I began thinking recently how milestones in my life over the last few years have been marked with a social media post, and in turn the likes and engagement that post received, and how slowly over the years those likes somewhat validated the success of that milestone. Shocking thought but I’d be lying if I said likes were not something I ever looked at or got a buzz off.. and so would you.
Last week when I graduated from my masters my friend commented that I had gotten a substantial amount of likes on a post I put up in cap and gown. “Only cost 10 grand for those likes” I joked. Because you know – I really only did a masters to graduate, get a photo, post it online for a bunch of acquaintances to like. Obviously.
An real example of the like impact that actually embarrasses me to think of, was when I lost a considerable amount of weight this year. Throughout my weight loss journey I felt a constant need to compare my progress with other transformation photos that I’d weekly witness on a Tuesday/ Thursday.
Admittedly, it became a goal I set with myself, how much do I need to lose before I post a photo? In this case I benchmarked my weight loss on a photo. Of course I wanted to lose the weight anyway but after a while such a large part of it became about that picture. Maddening I know. I lost 10kg in about 8 months while shaping up considerably. At the end of all my hard work I was down 10kg, 14 inches and up 140 Instagram likes. I hate to admit it but for a snippet in time, I above all else, regarded the likes as a really significant metric of all my hard work.
Now of course I live in a social media bubble and don’t aim to hide that so it doesn’t take a milestone for a social post. I, like many others chase the social high daily even. Facebook, Instagram, Snapchat, I even still Tweet – yeh it’s largely just talking to myself at this point but I do it none the less.

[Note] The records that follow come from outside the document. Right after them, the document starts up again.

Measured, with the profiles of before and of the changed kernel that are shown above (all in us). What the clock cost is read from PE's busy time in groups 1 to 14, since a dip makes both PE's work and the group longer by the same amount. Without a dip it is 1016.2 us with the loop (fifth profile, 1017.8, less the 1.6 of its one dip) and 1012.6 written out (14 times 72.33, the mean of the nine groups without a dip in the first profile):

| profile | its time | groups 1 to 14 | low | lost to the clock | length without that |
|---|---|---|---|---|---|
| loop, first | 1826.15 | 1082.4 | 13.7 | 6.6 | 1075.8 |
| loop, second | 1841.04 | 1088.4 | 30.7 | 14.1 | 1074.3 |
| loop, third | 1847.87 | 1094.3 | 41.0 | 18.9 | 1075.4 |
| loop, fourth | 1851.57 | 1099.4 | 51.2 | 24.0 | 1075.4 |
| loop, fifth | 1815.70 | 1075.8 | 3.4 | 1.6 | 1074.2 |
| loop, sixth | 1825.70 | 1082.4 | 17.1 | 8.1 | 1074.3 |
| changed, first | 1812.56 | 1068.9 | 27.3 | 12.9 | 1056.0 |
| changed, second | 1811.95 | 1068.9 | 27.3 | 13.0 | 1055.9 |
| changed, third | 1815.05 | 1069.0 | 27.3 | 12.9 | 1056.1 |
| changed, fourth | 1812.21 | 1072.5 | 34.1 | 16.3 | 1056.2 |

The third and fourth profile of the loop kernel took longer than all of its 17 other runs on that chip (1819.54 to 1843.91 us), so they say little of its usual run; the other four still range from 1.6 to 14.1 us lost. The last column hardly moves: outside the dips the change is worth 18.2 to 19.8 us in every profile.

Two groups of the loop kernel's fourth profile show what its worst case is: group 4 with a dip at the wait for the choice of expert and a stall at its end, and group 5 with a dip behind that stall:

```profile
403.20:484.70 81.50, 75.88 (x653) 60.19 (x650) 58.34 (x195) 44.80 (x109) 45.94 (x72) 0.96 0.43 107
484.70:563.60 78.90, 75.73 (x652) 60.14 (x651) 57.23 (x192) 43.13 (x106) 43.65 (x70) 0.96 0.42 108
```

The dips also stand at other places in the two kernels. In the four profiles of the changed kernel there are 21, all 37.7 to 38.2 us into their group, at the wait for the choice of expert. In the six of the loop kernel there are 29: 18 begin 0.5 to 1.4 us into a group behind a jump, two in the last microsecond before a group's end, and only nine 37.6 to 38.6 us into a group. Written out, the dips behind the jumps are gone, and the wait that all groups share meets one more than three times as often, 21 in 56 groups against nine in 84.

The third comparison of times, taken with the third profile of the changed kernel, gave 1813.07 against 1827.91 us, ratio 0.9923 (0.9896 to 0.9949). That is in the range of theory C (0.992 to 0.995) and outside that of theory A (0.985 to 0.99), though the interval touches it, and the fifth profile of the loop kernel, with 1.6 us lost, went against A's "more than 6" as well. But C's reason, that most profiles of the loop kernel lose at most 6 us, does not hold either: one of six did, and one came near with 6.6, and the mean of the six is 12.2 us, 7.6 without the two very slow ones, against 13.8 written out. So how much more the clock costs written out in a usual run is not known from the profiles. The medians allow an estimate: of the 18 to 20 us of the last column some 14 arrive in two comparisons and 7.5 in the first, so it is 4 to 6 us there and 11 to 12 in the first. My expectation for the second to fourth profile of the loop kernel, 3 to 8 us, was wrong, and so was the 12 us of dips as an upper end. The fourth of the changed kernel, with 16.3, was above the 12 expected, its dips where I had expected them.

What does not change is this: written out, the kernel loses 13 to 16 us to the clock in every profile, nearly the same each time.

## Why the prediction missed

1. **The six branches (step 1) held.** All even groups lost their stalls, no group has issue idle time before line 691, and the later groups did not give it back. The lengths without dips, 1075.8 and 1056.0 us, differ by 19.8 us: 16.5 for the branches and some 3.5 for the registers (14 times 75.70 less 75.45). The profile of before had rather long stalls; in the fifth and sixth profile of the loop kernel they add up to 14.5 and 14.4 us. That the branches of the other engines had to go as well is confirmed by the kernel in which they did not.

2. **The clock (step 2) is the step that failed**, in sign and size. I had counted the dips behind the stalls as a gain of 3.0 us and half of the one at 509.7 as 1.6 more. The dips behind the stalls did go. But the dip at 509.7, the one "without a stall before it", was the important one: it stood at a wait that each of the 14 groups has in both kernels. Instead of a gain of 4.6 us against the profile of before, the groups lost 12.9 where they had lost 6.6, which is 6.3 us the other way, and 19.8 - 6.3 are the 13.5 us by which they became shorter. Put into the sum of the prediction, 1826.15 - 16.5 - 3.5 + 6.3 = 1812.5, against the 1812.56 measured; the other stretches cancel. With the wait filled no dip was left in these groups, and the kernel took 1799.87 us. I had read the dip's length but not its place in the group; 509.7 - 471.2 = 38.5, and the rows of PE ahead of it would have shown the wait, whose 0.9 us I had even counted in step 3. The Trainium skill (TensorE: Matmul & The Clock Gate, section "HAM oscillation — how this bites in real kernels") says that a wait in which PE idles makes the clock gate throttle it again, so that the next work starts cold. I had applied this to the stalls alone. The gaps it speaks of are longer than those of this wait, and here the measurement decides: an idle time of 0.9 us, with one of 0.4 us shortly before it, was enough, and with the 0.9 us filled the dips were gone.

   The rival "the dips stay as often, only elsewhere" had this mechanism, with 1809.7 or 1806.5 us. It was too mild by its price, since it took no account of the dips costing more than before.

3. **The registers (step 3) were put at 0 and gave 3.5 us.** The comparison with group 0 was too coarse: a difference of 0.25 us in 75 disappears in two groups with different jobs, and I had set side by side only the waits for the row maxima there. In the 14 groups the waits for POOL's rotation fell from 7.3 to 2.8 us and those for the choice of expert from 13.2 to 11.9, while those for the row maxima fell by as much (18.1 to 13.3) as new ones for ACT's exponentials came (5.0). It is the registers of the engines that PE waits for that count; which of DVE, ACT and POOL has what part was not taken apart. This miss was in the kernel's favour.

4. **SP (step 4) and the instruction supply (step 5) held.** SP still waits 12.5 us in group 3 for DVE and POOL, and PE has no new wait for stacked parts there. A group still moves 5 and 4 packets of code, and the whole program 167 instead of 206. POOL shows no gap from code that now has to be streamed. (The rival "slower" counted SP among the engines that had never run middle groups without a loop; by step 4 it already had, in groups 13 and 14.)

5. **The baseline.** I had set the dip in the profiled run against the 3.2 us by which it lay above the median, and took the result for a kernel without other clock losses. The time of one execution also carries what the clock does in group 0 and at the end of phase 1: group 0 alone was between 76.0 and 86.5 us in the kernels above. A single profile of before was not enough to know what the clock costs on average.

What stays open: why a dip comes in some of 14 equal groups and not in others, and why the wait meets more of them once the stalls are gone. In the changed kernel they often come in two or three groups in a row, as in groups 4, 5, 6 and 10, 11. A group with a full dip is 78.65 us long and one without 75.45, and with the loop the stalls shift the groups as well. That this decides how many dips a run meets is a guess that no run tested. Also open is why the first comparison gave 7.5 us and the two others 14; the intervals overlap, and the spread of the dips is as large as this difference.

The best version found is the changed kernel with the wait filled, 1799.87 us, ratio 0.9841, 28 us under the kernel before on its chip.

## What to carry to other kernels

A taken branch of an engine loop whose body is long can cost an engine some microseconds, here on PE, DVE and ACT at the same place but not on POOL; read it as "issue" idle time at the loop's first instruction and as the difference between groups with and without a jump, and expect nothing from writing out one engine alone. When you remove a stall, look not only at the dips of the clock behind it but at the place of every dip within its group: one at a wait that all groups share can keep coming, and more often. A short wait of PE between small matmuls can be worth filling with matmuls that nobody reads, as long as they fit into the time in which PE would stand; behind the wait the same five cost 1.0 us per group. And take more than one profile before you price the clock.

All these shiny platforms with which to indulge in this fleeting high. The mundane and the milestones alike, make it to social media and await the approval of peers.
Likes are the social tender we use to buy self esteem and recognition, but before they make it that far they’re already being registered as rewards. From the instant pleasure release we feel seeing that notification on our device, to the anticipation of how many likes we may rack up, the brain reads these signals as rewards the same way it would an actual achievement. It’s science or something, maybe don’t quote me.
“You get an emotional high when your posts hit a responsive chord with your audience, so you keep going after it, and you’re never fulfilled because you’ll always want more likes,” says Susan Krauss Whitbourne, PhD, professor of psychology at the University of Massachusetts.
Essentially we’re all
crack, like addicts is what she’s saying.
I’m not the only one who monitors social media acceptance like this, nor am I the worst of the accused but it is something I feel I have to address. The more aware and conscious I am of this unhealthy relationship I have with social media the more I retreat from its grip. We can waste hours analysing and over thinking the social acceptance of people we probably really don’t care all that much for anyway, when in reality you’re gaining nothing tangible or intangible from this usually very negative process. It’s utterly pointless.
Don’t get me wrong my life is ever fulfilled offline and is enriched with so much more than the temporary buzz I get from social media. I guess that’s what lead me to this post, noticing the line between offline and online waver and realising that not everything in my life had to be broadcasted in order for it to be deemed significant.
Social media is essential my bread and butter and I do think you can get as much or as little from it as you want. I feel the most important part is learning how to leverage and control it to an extent that it doesn’t impact your life in any other destructive way.